On plea-bargaining, the document published this morning states that there might be
I should like to raise a couple of matters that the Home Secretary has spoken about in recent weeks, but did not mention today. In his usual high-profile way, he has recently floated several ideas, including lowering the
burden of proof, trying terrorist cases without juries, using security-vetted judges and counsel, and holding entire trials in secret. Frankly, it is an extraordinary raft of ideas, and although we will examine the fine details of the Home Secretary's proposals, he should be aware of the Opposition's reservations at this stage.In our view, it is not only highly dangerous, but totally illogical to move towards lowering the burden of proof for the most serious offences. That would be a deviation too far from the ordinary criminal law. The Home Secretary has made it clear that that is not his intention, which we welcome, but we need to know more about what he means by applying civil orders to those associated with the fringes of terrorism before we make a considered response.
It would also be helpful if the Home Secretary clarified more about his motivation in bringing forward these ideas at this particular time.
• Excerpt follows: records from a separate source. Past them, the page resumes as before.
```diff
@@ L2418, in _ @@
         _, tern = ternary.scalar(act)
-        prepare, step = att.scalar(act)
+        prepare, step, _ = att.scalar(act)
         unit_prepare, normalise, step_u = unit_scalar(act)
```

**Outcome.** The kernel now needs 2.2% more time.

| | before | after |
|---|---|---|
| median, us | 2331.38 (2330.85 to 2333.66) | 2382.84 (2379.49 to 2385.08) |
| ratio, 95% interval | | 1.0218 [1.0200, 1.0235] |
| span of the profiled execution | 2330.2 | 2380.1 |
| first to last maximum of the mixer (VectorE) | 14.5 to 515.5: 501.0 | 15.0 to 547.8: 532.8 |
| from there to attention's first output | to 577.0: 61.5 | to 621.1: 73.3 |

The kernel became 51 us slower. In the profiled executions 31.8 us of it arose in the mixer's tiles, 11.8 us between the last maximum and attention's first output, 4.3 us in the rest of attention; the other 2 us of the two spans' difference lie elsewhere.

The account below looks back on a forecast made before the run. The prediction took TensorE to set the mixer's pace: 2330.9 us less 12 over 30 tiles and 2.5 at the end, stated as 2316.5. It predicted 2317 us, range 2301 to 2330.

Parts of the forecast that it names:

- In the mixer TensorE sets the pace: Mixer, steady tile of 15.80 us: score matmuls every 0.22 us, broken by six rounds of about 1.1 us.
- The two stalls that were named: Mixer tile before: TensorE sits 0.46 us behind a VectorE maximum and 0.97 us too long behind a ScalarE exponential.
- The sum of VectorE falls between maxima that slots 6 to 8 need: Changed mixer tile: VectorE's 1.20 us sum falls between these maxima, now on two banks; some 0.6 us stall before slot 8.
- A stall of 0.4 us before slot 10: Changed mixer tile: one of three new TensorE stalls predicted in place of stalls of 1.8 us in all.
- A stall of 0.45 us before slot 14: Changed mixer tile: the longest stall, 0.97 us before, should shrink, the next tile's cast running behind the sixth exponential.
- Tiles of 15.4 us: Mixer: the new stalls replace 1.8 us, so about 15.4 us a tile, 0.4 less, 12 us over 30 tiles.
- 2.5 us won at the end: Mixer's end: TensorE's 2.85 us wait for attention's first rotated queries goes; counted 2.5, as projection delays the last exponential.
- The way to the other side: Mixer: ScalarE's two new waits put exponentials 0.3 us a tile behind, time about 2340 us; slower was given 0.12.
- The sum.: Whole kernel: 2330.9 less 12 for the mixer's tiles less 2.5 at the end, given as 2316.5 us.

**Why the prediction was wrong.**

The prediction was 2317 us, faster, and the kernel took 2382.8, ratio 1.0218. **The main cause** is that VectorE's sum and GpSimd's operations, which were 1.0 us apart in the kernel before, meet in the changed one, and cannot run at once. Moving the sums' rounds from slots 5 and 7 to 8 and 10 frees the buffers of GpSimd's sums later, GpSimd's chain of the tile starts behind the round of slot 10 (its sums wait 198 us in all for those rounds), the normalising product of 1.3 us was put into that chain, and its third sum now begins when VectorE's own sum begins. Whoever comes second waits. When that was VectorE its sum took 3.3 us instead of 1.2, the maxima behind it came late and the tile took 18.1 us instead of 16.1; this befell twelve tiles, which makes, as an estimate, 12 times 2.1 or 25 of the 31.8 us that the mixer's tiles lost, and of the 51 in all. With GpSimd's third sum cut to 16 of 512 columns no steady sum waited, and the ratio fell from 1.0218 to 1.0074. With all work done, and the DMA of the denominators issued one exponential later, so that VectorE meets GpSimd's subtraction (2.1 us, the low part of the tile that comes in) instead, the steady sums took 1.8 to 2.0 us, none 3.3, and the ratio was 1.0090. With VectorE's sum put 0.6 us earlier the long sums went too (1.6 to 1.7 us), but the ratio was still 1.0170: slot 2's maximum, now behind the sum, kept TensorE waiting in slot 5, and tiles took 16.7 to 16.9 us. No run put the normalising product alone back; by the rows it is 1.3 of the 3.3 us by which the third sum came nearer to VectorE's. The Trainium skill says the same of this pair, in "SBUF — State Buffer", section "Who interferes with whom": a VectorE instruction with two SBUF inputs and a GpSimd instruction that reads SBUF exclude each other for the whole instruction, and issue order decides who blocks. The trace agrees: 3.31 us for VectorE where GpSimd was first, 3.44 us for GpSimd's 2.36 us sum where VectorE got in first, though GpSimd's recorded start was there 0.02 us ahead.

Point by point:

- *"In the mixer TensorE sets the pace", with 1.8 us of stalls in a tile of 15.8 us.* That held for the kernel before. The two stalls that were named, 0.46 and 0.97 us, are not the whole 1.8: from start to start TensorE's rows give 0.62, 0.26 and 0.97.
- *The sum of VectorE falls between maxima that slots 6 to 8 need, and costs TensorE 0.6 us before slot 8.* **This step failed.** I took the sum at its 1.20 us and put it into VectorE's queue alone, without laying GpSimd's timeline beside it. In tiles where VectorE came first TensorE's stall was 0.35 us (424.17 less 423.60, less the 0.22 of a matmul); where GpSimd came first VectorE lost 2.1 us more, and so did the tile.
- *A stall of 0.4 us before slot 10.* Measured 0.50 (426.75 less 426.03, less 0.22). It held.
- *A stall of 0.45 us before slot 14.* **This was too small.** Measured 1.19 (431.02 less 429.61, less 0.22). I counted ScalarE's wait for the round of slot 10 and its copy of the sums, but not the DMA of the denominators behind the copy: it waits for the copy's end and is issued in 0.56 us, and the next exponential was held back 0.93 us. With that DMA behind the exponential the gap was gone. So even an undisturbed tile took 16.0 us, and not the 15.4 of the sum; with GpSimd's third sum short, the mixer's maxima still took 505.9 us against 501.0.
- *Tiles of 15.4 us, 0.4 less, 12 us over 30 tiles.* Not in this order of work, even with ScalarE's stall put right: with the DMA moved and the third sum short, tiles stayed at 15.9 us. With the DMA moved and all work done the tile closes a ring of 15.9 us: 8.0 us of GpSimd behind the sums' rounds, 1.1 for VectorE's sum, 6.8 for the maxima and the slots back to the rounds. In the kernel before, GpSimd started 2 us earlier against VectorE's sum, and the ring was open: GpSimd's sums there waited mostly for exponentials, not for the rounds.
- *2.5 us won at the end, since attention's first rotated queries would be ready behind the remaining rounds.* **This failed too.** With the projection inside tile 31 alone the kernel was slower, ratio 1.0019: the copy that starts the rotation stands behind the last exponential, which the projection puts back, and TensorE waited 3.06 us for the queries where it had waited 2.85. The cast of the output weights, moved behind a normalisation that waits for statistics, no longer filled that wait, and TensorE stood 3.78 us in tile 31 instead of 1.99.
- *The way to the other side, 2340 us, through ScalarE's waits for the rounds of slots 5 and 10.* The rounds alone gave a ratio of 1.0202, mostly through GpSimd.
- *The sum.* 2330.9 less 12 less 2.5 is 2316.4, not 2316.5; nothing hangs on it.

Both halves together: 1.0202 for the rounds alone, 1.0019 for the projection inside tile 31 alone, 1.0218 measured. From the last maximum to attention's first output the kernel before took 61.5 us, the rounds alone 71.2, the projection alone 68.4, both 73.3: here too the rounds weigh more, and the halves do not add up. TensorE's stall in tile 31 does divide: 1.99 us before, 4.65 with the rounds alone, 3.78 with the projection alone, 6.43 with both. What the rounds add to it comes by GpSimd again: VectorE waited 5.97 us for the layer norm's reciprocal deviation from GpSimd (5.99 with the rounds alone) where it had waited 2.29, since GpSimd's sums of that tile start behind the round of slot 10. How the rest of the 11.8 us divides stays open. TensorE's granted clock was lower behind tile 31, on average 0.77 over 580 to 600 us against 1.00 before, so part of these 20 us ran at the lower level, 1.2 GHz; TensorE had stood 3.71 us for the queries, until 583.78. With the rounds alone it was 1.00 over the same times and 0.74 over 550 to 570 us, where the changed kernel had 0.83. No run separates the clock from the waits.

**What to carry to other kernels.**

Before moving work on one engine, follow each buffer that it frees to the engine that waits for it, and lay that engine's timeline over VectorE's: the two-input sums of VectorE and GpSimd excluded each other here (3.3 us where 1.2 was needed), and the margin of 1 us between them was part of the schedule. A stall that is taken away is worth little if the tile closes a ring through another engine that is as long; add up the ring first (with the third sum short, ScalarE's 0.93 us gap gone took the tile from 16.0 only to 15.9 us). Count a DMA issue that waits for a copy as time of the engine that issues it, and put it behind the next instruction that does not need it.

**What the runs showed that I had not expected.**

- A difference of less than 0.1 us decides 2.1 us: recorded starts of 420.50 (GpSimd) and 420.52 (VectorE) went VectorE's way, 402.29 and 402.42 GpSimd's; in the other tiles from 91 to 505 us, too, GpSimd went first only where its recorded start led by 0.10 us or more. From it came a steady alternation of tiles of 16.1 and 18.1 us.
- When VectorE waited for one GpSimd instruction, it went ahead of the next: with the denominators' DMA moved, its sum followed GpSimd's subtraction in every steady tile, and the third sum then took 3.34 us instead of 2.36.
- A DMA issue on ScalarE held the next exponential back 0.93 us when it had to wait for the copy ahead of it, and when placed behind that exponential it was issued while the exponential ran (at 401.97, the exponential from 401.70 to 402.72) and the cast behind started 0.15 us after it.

Is he saying that the Government have intelligence about large numbers of people who are planning terrorist activities but against whom it is impossible to act? We know from our experience in Northern Ireland about the frustration experienced when known terrorists walk free because of the inadmissibility of intelligence in court, but that should not plunge us into making bad law that overturns centuries of established legal process.
The same applies to secret trials. If public confidence in the criminal justice system is desirable, and if it is to be maintained, as much of a trial as possible should be held in open court. That has always been the case, even under Diplock in Northern Ireland, where parts of trials could be held in camera when necessary. On single judge courts, is the Home Secretary really saying that jury intimidation in al-Qaeda cases is on the same scale as resulted in Diplock operating for 30 years in Northern Ireland? I do not believe so, and we will need some thorough convincing before following the Home Secretary down that path.
The powers that the House is examining today are exceptional, as has been apparent from several discussions. Under normal circumstances, many of those powers would not even be contemplated, let alone approved by the House. Regrettably, the threat of terrorism dictates that some are necessary. I agree with the Home Secretary that, without the powers of the 2001 Act, our defences against international terrorism would be severely weakened. For that reason, despite our reservations about part 4, we support the continuance of the Act. However, we call on the Home Secretary to return to the questions raised about part 4 and to review very carefully whether changes in evidence could allow him to replace what is effectively internment with a proper process of justice.